Confirmation guidance

  • Confirmation should clearly say the task is complete.
  • Confirmation should explain what happens next.
  • When the workflow creates a case, filing, or request, the confirmation should tell the person what record to keep.
  • Avoid obscure system-only confirmation language that requires interpretation.

Research-aligned guidance

The NN/g intranet findings reinforce several rules that apply broadly here:

  • prefer web forms over PDFs for structured-data workflows
  • keep complex forms left-aligned and low-density
  • use visible labels rather than placeholder-only labeling
  • size fields proportionally where the approved design supports it
  • eliminate unnecessary fields
  • use standard controls
  • avoid reset or clear actions
  • show clear confirmation after submit

Some findings should stay conditional rather than universal:

  • editable prefill is useful when the product already has reliable account data
  • autosave or save-progress is appropriate for long, interrupted, or authenticated workflows

Some decisions still require Figma before they become system guidance:

  • exact grouped-section shells
  • exact low-density layout and field-width recipes
  • exact trust, privacy, save-progress, confirmation, or receipt presentation patterns

Verification checklist

Use this checklist for any form-pattern deliverable, workflow example proposal, or future component proposal in this area.

  • Uses native form semantics and native grouping such as fieldset and legend where the content is logically grouped.
  • Provides visible labels and persistent instructions.

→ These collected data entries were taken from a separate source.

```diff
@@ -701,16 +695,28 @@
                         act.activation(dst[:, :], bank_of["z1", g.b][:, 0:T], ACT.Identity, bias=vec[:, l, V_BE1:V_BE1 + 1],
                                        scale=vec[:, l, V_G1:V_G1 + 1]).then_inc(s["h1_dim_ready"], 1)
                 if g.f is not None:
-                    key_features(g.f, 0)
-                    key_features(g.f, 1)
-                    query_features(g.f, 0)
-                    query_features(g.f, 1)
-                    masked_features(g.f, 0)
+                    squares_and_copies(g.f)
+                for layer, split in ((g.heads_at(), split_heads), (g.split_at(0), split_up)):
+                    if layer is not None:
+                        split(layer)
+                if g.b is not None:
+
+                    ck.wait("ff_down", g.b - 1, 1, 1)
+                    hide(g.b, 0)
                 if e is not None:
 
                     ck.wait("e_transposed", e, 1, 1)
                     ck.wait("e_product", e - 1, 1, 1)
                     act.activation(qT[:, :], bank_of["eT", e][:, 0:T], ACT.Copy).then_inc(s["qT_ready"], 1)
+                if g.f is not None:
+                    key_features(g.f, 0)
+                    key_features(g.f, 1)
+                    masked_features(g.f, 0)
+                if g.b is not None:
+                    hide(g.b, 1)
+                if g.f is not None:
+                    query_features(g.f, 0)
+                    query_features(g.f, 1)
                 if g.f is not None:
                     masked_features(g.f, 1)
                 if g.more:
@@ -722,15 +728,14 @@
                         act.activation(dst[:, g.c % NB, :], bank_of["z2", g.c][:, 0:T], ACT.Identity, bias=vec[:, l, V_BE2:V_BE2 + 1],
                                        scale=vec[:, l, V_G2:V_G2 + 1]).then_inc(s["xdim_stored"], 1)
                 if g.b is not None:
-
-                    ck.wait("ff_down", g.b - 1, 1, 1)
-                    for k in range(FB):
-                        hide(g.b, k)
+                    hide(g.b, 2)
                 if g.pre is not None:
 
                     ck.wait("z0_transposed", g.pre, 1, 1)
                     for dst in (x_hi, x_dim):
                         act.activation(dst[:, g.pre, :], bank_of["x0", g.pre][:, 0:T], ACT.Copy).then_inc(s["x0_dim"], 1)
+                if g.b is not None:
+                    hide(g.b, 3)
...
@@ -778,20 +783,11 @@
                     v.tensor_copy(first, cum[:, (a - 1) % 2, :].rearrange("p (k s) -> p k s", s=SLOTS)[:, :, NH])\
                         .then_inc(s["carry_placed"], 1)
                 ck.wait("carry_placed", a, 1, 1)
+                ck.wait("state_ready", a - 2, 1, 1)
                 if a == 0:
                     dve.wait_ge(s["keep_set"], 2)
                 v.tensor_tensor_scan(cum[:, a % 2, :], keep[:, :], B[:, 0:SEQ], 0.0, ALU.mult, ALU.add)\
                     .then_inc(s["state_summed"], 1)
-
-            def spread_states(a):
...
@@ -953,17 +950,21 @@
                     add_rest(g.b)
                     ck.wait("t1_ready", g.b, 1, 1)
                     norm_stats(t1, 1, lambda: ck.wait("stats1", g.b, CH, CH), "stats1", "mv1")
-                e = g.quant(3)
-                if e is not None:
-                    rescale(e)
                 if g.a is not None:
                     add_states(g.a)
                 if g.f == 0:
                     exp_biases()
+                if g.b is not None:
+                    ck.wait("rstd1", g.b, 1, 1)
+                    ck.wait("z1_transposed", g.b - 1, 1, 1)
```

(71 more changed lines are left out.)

Placeholder-only labeling is not used.
  • Preserves user-entered values after client-side and server-side validation failures.
  • Defines how inline field or group errors appear and how the top-of-page error summary appears after blocked submit.
  • Maps every summary item to a real correction target.
  • Defines focus behavior after failed submit and after successful submit.
  • Supports keyboard-only use without custom traps or skipped recovery paths.
  • Holds up at zoom and on small screens without requiring horizontal scrolling for core tasks.
  • Includes trust, privacy, or records guidance when the workflow asks for sensitive or consequential data.
  • Includes review-before-submit when the workflow is legal, financial, or otherwise high-stakes by the criteria above.
  • Includes a clear confirmation state after submission and explains what record, receipt, or next step the user should expect.
  • Avoids reset and clear actions that can wipe work unexpectedly.

Maintainer notes

Keep this area docs-first

  • Do not introduce fd-form, fd-stepper, fd-review-summary, or domain composites without repeated Figma-backed structure.
  • fd-error-summary is a future candidate, not a current approval.
  • fd-form-section stays docs-only unless repeated structure proves it should own more than spacing and composition guidance.

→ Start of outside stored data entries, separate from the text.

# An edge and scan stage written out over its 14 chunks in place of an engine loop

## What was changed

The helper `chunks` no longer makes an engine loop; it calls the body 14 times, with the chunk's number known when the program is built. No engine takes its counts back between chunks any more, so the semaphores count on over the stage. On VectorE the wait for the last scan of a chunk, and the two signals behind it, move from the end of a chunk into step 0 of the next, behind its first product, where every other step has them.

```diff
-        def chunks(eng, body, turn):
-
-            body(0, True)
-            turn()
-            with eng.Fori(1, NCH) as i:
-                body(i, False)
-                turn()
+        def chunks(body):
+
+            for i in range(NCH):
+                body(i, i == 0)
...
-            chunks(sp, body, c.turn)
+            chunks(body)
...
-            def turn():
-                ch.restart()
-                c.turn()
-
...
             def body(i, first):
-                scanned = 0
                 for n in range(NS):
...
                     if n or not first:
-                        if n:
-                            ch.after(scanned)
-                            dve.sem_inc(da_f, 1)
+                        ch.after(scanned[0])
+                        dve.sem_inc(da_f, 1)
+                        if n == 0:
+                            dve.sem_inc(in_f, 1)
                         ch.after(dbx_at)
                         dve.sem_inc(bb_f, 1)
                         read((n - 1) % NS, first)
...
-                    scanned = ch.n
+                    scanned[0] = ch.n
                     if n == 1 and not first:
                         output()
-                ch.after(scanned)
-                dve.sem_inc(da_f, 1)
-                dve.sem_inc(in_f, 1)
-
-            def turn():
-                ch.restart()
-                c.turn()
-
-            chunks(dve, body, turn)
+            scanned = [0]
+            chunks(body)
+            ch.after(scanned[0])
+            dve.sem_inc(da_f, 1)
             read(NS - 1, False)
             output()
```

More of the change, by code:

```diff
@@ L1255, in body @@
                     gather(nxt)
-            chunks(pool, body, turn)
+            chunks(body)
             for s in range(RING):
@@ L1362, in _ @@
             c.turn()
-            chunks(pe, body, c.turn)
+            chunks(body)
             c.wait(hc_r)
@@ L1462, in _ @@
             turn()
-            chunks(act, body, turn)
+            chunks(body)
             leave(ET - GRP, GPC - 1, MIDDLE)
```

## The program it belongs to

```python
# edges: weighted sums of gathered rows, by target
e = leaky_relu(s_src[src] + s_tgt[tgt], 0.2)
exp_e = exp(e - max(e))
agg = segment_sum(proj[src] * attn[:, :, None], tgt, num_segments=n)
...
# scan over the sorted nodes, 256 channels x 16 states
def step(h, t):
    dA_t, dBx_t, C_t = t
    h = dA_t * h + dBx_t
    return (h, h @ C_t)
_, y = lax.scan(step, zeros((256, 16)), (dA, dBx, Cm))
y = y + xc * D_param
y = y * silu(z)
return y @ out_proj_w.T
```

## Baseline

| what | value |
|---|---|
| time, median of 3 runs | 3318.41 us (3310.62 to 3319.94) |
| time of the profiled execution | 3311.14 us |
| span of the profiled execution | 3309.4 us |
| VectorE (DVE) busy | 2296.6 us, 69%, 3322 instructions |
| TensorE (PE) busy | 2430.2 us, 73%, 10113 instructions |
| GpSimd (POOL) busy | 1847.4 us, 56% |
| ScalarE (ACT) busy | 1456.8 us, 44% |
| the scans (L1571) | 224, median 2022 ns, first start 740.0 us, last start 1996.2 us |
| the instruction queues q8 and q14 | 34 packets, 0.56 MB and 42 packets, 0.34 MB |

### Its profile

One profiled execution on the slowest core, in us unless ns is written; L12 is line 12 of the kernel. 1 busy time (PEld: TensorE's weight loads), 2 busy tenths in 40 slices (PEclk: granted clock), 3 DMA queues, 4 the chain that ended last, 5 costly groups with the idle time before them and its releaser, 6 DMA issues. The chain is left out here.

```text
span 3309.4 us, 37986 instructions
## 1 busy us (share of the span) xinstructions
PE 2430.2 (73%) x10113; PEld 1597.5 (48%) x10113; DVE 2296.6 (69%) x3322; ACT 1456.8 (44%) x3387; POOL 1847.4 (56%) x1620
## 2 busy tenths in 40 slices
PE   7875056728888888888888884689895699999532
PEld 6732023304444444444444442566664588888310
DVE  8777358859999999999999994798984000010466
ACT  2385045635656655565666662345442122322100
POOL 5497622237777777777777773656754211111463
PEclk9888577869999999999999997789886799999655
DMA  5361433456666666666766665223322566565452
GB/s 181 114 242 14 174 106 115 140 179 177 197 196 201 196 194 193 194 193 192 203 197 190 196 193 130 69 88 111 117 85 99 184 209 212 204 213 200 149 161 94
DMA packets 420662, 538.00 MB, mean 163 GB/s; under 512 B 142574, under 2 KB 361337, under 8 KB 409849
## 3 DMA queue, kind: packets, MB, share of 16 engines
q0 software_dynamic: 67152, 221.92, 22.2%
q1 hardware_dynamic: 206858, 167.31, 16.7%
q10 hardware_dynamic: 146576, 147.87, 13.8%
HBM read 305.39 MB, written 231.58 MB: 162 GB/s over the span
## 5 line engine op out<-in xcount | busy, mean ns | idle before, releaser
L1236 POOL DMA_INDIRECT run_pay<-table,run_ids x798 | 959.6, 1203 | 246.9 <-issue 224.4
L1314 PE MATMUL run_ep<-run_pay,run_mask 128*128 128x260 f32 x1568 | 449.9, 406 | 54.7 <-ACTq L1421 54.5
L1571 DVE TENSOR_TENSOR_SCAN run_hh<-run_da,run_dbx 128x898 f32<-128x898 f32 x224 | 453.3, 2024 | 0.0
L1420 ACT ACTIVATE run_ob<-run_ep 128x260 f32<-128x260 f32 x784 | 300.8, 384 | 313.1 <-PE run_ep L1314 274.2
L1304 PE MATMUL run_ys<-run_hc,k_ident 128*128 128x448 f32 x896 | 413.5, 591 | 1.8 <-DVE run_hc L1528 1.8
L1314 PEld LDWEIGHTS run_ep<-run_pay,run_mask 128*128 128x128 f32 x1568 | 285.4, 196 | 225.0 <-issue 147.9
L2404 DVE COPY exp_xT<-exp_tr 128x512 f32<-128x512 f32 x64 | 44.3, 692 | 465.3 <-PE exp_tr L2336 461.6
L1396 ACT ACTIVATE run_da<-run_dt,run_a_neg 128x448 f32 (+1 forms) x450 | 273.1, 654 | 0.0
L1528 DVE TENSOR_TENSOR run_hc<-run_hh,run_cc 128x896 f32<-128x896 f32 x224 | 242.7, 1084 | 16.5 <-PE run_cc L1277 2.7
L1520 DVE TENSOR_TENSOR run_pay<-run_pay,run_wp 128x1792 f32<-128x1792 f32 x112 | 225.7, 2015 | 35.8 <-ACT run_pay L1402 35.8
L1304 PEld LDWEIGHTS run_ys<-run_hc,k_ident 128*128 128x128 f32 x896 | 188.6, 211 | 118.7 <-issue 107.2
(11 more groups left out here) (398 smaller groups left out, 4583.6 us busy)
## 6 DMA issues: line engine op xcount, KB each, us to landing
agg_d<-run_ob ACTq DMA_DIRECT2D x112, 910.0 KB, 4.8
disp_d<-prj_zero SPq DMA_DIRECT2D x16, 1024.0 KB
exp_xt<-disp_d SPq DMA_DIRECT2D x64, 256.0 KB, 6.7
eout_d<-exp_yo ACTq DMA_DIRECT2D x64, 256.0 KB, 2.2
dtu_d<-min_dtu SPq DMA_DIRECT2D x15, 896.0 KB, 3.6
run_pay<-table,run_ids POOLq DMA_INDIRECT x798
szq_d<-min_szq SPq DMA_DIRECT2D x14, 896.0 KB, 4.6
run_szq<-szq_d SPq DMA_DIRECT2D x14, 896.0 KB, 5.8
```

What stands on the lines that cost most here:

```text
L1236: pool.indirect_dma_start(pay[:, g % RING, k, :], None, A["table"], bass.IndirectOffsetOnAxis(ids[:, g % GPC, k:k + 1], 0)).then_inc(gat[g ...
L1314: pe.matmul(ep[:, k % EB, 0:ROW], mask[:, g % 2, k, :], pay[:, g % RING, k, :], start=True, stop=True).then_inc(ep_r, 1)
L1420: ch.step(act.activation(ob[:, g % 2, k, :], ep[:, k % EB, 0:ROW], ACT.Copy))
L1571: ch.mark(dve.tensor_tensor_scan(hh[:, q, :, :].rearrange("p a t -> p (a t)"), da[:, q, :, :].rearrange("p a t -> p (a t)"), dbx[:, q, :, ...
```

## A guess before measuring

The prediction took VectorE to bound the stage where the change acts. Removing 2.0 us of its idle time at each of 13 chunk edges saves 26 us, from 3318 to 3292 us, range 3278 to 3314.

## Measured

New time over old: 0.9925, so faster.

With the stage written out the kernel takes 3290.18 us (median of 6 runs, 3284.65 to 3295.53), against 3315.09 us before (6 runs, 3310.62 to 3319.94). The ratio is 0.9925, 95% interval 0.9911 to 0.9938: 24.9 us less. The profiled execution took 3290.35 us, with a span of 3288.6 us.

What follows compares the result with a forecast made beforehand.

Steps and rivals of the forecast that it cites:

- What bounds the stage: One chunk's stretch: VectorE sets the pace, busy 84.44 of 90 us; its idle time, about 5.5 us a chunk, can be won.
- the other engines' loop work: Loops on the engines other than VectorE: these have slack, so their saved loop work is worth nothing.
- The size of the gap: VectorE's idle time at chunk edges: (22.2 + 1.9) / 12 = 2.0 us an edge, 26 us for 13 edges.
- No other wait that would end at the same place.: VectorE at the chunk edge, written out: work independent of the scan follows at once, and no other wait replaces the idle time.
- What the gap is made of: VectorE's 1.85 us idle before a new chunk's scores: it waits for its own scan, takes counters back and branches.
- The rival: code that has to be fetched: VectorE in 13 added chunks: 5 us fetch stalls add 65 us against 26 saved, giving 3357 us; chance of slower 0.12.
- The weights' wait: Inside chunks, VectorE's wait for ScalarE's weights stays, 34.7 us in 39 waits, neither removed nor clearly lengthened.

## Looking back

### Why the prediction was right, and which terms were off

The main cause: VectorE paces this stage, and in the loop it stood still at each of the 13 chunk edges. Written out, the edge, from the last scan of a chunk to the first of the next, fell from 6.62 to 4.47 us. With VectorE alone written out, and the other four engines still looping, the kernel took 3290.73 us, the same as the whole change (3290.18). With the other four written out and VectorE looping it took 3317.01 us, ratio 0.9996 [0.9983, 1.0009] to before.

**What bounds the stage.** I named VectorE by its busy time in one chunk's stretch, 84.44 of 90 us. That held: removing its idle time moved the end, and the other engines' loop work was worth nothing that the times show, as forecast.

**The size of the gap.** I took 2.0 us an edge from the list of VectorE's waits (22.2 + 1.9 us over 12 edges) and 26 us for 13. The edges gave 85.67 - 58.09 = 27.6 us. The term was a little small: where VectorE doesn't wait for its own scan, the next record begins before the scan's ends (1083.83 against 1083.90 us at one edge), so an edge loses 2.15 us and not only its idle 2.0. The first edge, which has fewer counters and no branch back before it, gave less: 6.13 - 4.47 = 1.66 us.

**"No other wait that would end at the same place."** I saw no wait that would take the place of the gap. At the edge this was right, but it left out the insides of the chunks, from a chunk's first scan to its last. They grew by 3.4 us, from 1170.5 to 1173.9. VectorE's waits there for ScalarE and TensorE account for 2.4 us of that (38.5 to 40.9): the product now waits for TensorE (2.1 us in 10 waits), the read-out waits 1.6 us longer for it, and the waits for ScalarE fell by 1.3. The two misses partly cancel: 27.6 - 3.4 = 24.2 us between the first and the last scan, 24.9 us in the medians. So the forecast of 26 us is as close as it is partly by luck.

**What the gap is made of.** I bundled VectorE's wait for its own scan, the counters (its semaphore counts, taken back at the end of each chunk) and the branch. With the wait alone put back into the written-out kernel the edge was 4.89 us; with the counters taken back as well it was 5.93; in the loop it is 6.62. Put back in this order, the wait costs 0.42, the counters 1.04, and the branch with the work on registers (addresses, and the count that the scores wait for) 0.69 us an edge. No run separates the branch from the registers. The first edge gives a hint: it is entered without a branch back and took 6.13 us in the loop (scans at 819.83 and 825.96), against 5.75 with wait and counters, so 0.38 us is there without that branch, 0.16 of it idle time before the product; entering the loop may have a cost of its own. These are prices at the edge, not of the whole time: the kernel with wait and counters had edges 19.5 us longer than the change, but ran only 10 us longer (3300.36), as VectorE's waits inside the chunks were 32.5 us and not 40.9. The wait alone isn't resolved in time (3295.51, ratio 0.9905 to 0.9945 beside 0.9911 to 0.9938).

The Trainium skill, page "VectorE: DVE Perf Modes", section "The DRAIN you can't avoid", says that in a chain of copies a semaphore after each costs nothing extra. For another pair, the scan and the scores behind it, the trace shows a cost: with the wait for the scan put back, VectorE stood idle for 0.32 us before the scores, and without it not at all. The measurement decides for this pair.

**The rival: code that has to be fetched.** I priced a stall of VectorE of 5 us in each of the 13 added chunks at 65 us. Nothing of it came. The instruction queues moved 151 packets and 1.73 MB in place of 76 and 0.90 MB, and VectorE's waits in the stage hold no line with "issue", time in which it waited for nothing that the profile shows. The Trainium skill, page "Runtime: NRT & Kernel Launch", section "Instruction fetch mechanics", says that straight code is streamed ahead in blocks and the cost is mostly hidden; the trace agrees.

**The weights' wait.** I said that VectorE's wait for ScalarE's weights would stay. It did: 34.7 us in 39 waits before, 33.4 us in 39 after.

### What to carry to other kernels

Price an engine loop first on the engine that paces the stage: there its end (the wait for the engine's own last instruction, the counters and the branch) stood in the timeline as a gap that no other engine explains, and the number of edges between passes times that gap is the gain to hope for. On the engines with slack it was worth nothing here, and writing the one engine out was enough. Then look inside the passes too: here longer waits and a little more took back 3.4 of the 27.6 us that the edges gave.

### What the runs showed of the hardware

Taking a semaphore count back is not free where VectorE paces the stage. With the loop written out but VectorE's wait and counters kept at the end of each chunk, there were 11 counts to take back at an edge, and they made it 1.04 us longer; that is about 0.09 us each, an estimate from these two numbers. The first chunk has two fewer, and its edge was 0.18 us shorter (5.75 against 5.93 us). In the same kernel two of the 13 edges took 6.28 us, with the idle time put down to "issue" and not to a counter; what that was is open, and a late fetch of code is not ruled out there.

Before proposing a new supporting component

Only promote a workflow concern into a reusable component if all of these are true:

  1. Figma defines the same anatomy in the default state and every required state.
  2. The same nonvisual structure appears in at least 2 canonical workflows or 3 approved workflow exemplars.
  3. Hand-authoring it repeatedly would likely create inconsistent semantics, focus behavior, validation behavior, or error recovery.
  4. The public API can stay narrow, generic, and free of product-specific workflow logic.
  5. The abstraction can be tested independently of routing or page-state ownership.

Additional source-of-truth inputs required before workflow components

  • intake or start state
  • validation or blocked-submit state
  • review state
  • confirmation or receipt state
  • trust, privacy, and save-progress states where applicable

Each state should clarify semantic grouping, error targets, focus destination, and whether prefilled data, routing preview, or save-progress behavior is in scope.